Our research shows both Lonsdaleite and regular diamond can be formed at room temperature in a lab setting, by just applying high pressures.
Diamonds have been synthesised in laboratories since as far back as 1954. Then, Tracy Hall at General Electric created them using a process that mimicked the natural conditions within the Earth’s crust, adding metallic catalysts to speed up the growth process.
The result was high-pressure, high-temperature diamonds similar to those found in nature, but often smaller and less perfect. These are still manufactured today, mainly for industrial applications.
The other major method of diamond manufacture is via a chemical-gas process which uses a small diamond as a “seed” to grow larger diamonds. Temperatures of about 800℃ are required. While growth is quite slow, these diamonds can be grown large and relatively defect-free.
Nature has provided hints of other ways to form diamond, including during the violent impact of meteorites on Earth, as well as in processes such as high-speed asteroid collisions in our solar system – creating what we call “extraterrestrial diamonds”.
Scientists have been trying to understand exactly how impact or extraterrestrial diamonds form. There is some evidence that, in addition to high temperatures and pressures, sliding forces (also known as “shear” forces) could play an important role in triggering their formation.
An object being impacted by shear forces is pushed in one direction at the top and the opposite direction at the bottom.
An example would be pushing a deck of cards to the left at the top and to the right at the bottom. This would force the deck to slide and the cards to spread out. Hence, shear forces are also called “sliding” forces.
For our work, we designed an experiment in which a small chip of graphite-like carbon was subjected to both extreme shear forces and high pressures, to encourage the formation of diamond.

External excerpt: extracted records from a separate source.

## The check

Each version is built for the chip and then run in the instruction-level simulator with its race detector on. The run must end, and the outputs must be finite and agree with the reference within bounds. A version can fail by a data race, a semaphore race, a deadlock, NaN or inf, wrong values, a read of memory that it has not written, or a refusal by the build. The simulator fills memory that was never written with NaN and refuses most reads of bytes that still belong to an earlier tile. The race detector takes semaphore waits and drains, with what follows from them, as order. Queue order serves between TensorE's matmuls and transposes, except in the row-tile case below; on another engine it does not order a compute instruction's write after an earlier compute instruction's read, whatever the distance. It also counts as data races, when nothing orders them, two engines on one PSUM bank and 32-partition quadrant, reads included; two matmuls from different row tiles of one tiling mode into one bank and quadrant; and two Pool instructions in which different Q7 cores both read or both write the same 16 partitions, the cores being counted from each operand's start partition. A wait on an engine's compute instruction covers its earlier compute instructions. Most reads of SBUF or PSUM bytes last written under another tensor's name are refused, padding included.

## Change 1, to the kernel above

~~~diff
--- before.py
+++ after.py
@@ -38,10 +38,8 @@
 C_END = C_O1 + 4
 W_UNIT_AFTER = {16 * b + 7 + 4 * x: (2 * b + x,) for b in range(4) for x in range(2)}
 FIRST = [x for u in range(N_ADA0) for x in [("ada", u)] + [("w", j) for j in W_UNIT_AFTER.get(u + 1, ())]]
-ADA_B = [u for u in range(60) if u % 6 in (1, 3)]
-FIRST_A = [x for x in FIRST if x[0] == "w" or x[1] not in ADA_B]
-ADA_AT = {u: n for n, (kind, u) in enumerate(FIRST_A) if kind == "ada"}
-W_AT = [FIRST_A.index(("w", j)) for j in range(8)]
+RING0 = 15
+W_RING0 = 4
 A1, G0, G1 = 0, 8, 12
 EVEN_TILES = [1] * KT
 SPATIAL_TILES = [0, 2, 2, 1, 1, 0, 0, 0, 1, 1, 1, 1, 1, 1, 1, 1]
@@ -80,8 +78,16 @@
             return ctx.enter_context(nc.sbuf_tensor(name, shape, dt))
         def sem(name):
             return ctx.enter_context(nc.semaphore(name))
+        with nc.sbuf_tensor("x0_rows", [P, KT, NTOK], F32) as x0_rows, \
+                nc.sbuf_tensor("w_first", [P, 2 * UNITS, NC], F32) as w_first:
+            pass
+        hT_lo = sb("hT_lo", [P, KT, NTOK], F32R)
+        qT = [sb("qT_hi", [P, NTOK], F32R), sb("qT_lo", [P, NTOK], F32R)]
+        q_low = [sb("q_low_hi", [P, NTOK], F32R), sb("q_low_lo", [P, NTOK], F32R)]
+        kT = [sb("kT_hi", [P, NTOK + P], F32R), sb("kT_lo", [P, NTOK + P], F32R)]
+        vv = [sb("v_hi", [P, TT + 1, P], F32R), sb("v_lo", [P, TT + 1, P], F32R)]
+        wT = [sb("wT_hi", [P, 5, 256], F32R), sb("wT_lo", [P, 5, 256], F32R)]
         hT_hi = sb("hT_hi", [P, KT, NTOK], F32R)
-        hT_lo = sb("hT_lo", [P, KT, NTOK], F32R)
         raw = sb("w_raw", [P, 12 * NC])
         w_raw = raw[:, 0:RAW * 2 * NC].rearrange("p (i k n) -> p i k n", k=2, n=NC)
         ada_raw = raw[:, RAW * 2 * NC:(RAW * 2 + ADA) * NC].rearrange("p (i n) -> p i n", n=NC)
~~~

Unlike most previous work on this front, no additional heating was applied to the carbon sample during compression. Using advanced electron microscopy — a technique used to capture very high-resolution images — the resulting sample was found to contain both regular diamond and Lonsdaleite.
In this never before seen arrangement, a thin “river” of diamond (about 200 times smaller than a human hair) was surrounded by a “sea” of Lonsdaleite.
The structure’s arrangement is reminiscent of “shear banding” observed in other materials, wherein a narrow area experiences intense, localised strain. This suggest shear forces were key to the formation of these diamonds at room temperature.
The ability to make diamonds at room temperature, in a matter of minutes, opens up numerous manufacturing possibilities.
Specifically, making the “harder than diamond” Lonsdaleite this way is exciting news for industries where extremely hard materials are needed. For example, diamond is used to coat drill bits and blades to extend these tools’ service life.
The next challenge for us is to lower the pressure required to form the diamonds.
In our research, the lowest pressure at room temperature where diamonds were observed to have formed was 80 gigapascals. This is the equivalent of 640 African elephants on the tip of one ballet shoe!
If both diamond and Lonsdaleite could be made at lower pressures, we could make more of it, quicker and cheaper.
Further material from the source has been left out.